Breakin’ the law, breakin’ the law….

Bad review, bad review, whatchagonnado?  Whatchagonnado when you post one, too?

You know I’m cheesed off if I take the time to write anything less than a four-star review anywhere.  I just posted the following to Amazon regarding The Art of Fiction:  Notes on Craft for the Young Writer. Below is the text of my review.

I make it a habit never to post a review that would be less than four stars, mostly because if it’s not worth four or five, it’s not worth my time.  In this case, I’m irritated enough to make an exception.  I am blessed enough to have received an academic background that allows me to be familiar with a majority of the works Gardner held up as examples, so my displeasure is not for lack of previous reading.  However, once one removes the dated language, pompous complaints, and other assorted bombast, all that remains is enough material to fill out a few articles that might get picked up by Writer’s Digest. Might.  The two stars are for the fact that there *is* some good advice in here, but by the time one has finished reading even half of the writers Gardner references as successful or (far more frequently) as failures, one would hope that the reader has long since intuited those points and brought them to bear in her writing.  I would caution any writer who receives the advice to read this book:  the advisor in this case probably is trying to make you think he/she is as smart as Gardner wants you to think he is.

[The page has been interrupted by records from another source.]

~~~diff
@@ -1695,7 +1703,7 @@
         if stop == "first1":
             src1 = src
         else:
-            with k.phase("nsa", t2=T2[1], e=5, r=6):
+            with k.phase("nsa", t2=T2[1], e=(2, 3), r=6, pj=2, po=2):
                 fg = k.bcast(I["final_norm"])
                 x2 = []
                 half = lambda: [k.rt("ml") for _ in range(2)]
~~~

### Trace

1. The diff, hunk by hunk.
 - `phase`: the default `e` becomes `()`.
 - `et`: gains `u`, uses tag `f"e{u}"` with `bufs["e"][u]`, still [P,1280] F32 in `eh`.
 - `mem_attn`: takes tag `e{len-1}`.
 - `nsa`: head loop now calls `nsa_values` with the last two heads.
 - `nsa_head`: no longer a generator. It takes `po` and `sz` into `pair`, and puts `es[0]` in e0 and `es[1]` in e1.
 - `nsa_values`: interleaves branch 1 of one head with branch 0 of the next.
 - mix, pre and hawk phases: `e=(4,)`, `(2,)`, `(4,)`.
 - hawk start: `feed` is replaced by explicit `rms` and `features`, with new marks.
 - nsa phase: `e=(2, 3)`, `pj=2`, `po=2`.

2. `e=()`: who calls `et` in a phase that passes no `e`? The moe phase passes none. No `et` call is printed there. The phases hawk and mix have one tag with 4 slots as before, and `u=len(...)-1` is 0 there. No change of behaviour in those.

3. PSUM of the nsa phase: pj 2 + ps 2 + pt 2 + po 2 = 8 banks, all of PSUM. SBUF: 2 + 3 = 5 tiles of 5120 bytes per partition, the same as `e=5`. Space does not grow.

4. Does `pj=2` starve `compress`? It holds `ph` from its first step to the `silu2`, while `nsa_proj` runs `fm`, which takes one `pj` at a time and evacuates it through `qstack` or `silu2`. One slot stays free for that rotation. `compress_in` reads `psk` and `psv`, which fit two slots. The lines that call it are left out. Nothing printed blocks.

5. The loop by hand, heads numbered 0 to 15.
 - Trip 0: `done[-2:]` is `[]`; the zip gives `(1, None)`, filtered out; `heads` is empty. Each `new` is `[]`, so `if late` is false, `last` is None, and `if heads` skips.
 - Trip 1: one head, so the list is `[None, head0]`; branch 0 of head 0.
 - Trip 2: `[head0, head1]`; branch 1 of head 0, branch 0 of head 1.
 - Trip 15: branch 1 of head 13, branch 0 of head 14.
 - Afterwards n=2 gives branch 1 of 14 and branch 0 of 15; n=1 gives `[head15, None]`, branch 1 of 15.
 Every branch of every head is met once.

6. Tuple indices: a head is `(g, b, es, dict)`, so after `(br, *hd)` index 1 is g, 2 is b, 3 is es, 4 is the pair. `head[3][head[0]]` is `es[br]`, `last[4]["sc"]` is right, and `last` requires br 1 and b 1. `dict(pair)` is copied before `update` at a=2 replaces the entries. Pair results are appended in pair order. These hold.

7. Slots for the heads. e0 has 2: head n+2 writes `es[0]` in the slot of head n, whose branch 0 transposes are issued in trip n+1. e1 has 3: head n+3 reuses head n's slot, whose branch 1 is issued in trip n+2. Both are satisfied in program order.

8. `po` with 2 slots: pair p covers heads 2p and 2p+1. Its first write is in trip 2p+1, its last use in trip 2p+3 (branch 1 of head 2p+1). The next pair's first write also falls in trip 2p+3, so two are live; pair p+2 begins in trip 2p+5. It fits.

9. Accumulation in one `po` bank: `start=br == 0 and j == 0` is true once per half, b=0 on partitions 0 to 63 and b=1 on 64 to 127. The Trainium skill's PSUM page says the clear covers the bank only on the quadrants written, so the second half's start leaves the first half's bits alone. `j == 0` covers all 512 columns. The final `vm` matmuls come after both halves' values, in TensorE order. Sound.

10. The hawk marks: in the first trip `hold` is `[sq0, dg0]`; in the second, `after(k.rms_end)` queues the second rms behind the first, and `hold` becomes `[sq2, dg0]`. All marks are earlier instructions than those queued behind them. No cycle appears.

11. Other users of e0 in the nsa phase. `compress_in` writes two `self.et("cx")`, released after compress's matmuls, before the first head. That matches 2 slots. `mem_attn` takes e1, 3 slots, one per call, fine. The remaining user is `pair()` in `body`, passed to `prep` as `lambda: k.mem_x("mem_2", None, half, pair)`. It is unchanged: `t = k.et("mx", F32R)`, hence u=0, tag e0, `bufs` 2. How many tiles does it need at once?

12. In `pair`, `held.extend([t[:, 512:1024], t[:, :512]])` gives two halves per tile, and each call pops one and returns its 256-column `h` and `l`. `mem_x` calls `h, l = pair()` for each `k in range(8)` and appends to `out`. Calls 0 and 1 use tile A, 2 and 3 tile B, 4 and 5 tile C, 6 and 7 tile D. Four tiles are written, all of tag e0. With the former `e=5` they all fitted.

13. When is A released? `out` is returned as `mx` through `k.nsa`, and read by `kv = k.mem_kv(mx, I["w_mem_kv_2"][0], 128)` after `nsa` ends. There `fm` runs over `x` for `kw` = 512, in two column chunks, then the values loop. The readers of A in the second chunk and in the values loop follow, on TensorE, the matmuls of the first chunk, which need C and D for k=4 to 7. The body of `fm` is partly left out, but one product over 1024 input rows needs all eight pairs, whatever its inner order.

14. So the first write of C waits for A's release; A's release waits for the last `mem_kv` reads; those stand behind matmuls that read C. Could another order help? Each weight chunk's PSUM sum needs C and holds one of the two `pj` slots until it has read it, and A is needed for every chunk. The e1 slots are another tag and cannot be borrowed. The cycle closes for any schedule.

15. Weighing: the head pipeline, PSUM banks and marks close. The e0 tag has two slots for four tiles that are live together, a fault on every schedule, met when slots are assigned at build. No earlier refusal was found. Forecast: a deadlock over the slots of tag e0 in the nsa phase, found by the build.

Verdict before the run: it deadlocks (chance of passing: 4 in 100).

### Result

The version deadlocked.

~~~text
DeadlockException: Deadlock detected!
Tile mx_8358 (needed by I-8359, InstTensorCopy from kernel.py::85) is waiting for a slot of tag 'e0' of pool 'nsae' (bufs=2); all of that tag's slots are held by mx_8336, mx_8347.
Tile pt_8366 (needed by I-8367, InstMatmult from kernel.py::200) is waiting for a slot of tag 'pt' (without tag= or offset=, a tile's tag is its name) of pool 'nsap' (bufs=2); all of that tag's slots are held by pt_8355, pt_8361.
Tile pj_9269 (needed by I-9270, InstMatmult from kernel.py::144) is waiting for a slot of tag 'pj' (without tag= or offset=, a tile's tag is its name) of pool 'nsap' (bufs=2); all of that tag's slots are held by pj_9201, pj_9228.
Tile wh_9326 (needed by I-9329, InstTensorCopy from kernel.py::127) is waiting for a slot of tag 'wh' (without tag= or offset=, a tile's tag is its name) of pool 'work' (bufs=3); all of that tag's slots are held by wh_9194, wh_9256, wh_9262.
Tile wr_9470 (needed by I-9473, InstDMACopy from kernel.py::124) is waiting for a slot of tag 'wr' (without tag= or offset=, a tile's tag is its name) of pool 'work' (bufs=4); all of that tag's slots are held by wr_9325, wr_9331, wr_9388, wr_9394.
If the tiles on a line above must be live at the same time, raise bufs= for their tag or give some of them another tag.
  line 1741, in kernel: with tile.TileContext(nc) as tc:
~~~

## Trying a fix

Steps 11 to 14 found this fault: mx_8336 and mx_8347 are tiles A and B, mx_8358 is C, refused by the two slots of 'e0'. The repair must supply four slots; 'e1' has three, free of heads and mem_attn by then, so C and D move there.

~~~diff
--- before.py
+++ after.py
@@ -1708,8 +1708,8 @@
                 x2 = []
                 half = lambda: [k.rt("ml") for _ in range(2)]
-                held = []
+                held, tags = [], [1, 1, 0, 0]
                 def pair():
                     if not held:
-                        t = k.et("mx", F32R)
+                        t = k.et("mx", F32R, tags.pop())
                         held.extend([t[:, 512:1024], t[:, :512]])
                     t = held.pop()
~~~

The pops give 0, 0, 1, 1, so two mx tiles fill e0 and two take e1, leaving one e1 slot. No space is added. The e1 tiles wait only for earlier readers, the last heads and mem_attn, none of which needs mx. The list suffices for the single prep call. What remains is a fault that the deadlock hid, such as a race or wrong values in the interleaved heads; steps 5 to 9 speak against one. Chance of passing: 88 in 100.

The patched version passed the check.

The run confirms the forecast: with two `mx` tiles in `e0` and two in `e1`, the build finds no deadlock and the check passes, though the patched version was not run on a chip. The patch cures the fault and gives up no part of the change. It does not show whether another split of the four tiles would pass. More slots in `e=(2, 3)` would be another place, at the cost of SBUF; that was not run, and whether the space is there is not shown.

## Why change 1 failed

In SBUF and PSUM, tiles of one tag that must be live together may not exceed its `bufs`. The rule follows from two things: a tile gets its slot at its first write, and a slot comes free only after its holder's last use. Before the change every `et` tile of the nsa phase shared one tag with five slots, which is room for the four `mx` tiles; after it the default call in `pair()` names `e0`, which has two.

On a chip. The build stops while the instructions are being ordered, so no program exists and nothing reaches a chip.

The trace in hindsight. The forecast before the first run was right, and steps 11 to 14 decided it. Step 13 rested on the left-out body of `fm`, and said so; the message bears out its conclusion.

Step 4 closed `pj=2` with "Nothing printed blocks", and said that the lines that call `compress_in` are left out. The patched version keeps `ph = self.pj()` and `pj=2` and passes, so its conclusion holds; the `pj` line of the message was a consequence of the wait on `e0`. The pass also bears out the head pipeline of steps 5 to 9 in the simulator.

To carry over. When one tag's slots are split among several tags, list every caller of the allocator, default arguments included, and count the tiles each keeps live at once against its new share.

I am so glad I did not come across this as a wide-eyed undergrad, because I probably would have felt compelled to agree with both Gardner and whatever self-important professor handed it to me as writing advice.  I do agree with Gardner on one thing, and that is the concept of mastery:  you won’t improve your writing except through the slow process of reading good fiction, writing bad fiction, reading more good fiction, then writing better fiction than you wrote the last time.  Mastery also will give you a type of confidence that books on writing and writing conferences cannot do (though I promote the use of both of those things); mastery will give you the experience to sniff out when a writer is giving you the generous gift of his experience and when, less fortunately, the writer is trying to impress you with how much you don’t yet know.

Do you have a book on writing that has helped you improve as a writer?  What was it, and what gift did you receive from it?   How have you seen your writing grow through networking, conferences, writing advice sources, or just plain old practice?